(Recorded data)
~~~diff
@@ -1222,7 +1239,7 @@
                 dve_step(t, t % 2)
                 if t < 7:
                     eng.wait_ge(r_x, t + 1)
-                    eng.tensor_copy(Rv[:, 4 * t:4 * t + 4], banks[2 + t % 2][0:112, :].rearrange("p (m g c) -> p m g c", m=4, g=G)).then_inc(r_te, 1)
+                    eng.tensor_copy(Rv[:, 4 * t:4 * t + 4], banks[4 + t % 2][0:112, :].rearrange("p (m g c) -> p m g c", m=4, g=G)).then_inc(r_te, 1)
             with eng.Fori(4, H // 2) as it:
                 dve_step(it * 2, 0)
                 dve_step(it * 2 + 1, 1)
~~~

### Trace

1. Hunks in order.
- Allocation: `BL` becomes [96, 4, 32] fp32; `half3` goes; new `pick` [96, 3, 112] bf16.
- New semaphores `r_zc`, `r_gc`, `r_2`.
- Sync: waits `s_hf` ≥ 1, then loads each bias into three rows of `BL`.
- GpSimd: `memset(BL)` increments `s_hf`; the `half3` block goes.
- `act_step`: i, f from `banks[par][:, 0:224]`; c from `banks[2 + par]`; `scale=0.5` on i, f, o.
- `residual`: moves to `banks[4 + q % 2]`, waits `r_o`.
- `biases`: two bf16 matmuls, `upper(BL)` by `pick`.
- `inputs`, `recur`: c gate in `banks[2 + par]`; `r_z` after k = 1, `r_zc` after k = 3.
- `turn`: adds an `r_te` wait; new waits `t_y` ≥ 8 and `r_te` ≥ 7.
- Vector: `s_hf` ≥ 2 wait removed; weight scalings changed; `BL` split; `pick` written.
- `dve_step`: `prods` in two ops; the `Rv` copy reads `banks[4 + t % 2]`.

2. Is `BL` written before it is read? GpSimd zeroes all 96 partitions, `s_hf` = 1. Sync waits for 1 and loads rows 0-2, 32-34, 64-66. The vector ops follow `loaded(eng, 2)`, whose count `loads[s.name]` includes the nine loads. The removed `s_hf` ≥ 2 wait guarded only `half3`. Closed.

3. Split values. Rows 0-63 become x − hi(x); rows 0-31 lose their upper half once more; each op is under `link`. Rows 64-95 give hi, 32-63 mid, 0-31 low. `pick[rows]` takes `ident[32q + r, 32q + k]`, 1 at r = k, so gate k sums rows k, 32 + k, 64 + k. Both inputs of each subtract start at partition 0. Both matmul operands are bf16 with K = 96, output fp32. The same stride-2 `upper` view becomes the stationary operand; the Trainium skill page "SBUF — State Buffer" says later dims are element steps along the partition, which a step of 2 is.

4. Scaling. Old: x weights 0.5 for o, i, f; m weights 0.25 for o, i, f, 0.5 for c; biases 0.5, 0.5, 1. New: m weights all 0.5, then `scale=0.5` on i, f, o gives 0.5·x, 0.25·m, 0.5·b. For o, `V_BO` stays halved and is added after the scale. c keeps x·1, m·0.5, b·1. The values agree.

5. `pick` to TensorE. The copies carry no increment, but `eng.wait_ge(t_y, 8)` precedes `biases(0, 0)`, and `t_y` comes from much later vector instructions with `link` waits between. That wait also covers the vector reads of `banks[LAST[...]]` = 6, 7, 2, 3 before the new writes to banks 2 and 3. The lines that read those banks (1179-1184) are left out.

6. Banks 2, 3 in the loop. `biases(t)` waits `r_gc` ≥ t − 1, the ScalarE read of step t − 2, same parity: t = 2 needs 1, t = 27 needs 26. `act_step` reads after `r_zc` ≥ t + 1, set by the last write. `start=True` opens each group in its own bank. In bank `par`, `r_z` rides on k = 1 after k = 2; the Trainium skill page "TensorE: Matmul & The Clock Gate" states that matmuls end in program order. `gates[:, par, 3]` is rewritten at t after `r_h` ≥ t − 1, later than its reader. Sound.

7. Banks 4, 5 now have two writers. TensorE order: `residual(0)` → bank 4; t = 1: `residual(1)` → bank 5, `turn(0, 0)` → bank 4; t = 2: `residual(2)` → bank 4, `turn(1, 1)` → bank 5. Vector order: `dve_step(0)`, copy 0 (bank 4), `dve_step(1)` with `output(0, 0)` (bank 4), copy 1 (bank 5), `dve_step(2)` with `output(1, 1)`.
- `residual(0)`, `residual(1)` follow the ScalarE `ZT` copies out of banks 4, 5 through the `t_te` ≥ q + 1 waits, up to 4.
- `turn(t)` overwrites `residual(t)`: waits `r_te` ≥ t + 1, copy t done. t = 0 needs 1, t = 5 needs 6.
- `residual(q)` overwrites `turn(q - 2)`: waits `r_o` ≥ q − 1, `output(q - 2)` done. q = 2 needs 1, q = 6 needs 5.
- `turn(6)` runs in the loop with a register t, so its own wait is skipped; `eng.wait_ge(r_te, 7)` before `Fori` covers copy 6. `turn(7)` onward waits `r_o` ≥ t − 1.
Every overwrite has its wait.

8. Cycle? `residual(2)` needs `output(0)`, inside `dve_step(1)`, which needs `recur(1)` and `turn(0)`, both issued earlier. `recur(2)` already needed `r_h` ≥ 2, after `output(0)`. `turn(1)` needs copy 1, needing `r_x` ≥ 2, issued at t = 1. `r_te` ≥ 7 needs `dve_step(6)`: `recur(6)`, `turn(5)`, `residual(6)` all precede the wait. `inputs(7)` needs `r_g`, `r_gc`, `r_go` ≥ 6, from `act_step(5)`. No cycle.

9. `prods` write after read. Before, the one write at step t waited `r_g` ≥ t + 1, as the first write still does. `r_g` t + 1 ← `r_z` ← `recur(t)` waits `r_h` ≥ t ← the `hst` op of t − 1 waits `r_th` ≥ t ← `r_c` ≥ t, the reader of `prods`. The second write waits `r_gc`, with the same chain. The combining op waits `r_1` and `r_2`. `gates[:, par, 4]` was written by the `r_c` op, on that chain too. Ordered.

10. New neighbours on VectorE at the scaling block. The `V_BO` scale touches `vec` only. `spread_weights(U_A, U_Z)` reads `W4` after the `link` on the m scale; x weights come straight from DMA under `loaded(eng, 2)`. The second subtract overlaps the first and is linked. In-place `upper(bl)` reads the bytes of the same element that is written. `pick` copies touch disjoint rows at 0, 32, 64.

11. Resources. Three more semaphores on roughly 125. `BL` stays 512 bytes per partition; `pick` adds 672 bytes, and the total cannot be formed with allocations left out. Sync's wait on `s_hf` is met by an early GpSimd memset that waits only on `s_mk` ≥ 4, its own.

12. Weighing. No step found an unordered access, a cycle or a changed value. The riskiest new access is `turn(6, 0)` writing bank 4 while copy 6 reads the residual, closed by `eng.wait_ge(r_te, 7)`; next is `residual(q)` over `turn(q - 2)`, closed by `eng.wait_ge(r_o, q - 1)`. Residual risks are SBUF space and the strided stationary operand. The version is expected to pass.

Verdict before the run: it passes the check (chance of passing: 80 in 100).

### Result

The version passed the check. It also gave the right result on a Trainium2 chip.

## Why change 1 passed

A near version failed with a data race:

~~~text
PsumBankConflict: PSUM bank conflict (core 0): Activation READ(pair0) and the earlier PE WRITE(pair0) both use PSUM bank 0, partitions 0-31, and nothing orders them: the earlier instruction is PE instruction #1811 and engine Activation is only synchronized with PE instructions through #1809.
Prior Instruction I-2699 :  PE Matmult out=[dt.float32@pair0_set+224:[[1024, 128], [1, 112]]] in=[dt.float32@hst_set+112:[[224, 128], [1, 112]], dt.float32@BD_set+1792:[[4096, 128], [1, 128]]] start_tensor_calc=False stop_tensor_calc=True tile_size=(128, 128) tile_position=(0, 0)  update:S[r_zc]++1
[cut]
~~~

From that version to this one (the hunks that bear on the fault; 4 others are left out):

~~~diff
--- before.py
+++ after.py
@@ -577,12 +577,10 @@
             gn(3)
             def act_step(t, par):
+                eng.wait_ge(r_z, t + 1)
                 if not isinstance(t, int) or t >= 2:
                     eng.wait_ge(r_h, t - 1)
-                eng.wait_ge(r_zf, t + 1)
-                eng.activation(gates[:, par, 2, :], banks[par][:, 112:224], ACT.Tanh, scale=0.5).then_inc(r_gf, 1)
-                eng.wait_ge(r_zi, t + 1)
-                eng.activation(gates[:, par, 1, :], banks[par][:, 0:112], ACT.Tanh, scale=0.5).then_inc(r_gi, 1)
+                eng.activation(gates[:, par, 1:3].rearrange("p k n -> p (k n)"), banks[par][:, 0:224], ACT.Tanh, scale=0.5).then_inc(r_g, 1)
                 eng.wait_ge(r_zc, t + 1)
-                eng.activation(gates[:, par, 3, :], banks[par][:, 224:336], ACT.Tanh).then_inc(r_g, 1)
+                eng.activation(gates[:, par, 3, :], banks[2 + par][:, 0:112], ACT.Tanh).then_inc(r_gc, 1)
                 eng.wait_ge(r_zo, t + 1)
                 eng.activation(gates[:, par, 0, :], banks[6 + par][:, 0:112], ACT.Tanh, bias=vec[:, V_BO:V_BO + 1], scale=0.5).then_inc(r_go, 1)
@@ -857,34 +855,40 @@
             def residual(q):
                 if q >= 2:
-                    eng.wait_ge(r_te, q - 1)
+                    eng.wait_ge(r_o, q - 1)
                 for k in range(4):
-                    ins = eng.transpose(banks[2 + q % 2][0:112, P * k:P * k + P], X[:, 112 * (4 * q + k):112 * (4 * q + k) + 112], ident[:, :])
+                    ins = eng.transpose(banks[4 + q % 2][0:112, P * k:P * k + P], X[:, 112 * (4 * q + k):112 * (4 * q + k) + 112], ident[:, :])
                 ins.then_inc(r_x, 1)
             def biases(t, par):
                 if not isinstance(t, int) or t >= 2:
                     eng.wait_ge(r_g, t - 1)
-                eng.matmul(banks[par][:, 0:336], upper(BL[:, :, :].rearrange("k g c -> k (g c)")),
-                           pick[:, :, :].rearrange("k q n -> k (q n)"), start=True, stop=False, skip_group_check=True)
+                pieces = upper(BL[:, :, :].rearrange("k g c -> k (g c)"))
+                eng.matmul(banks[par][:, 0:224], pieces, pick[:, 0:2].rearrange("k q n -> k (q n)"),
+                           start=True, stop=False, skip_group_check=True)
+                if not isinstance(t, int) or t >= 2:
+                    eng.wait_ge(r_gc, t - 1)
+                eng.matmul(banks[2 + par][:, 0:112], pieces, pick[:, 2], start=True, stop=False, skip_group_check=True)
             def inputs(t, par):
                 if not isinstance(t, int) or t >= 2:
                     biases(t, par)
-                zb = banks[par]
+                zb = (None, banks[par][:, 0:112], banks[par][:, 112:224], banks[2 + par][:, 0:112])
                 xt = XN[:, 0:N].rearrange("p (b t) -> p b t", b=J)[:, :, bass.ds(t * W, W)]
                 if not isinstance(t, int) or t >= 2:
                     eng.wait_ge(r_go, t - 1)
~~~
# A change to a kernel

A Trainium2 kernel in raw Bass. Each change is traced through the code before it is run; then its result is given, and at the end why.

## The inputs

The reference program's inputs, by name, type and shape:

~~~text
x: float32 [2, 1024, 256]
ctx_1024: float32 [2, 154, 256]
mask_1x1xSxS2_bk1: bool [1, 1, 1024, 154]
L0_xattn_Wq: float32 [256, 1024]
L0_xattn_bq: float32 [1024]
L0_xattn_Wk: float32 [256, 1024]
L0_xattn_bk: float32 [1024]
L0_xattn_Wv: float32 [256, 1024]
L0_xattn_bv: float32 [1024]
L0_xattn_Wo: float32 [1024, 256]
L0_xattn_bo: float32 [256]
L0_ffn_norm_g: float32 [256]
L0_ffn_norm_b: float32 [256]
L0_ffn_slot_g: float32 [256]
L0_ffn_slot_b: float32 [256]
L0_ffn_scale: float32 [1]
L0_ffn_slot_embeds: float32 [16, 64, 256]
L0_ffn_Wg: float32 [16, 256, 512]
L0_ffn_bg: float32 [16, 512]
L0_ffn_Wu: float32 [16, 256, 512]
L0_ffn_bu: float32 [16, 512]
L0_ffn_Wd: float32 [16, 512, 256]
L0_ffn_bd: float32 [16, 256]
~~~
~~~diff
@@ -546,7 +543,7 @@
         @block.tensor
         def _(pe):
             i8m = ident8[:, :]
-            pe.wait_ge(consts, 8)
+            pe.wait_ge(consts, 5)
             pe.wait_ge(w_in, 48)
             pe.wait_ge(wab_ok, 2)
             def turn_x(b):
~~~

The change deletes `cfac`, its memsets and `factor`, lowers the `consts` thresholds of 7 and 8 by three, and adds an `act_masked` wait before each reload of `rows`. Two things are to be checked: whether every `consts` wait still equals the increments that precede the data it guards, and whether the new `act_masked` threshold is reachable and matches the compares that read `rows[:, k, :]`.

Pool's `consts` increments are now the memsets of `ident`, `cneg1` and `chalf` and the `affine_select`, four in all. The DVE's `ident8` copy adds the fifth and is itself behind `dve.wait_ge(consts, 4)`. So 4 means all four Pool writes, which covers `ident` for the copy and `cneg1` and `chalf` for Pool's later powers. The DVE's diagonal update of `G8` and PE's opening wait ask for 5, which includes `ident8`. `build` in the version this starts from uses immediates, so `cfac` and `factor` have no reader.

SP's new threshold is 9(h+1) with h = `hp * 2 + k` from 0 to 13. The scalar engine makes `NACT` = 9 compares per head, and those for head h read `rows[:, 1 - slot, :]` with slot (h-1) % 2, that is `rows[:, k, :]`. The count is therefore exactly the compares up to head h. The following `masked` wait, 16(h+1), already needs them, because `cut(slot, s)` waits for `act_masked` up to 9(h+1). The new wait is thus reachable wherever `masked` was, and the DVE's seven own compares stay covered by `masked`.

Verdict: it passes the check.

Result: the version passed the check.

--- Assignment ---
Start at the line containing "SP's new threshold" and transcribe through the end of the entries. Please keep both ends and add nothing.

--- Reply ---
SP's new threshold is 9(h+1) with h = `hp * 2 + k` from 0 to 13. The scalar engine makes `NACT` = 9 compares per head, and those for head h read `rows[:, 1 - slot, :]` with slot (h-1) % 2, that is `rows[:, k, :]`. The count is therefore exactly the compares up to head h. The following `masked` wait, 16(h+1), already needs them, because `cut(slot, s)` waits for `act_masked` up to 9(h+1). The new wait is thus reachable wherever `masked` was, and the DVE's seven own compares stay covered by `masked`.

Verdict: it passes the check.

Result: the version passed the check.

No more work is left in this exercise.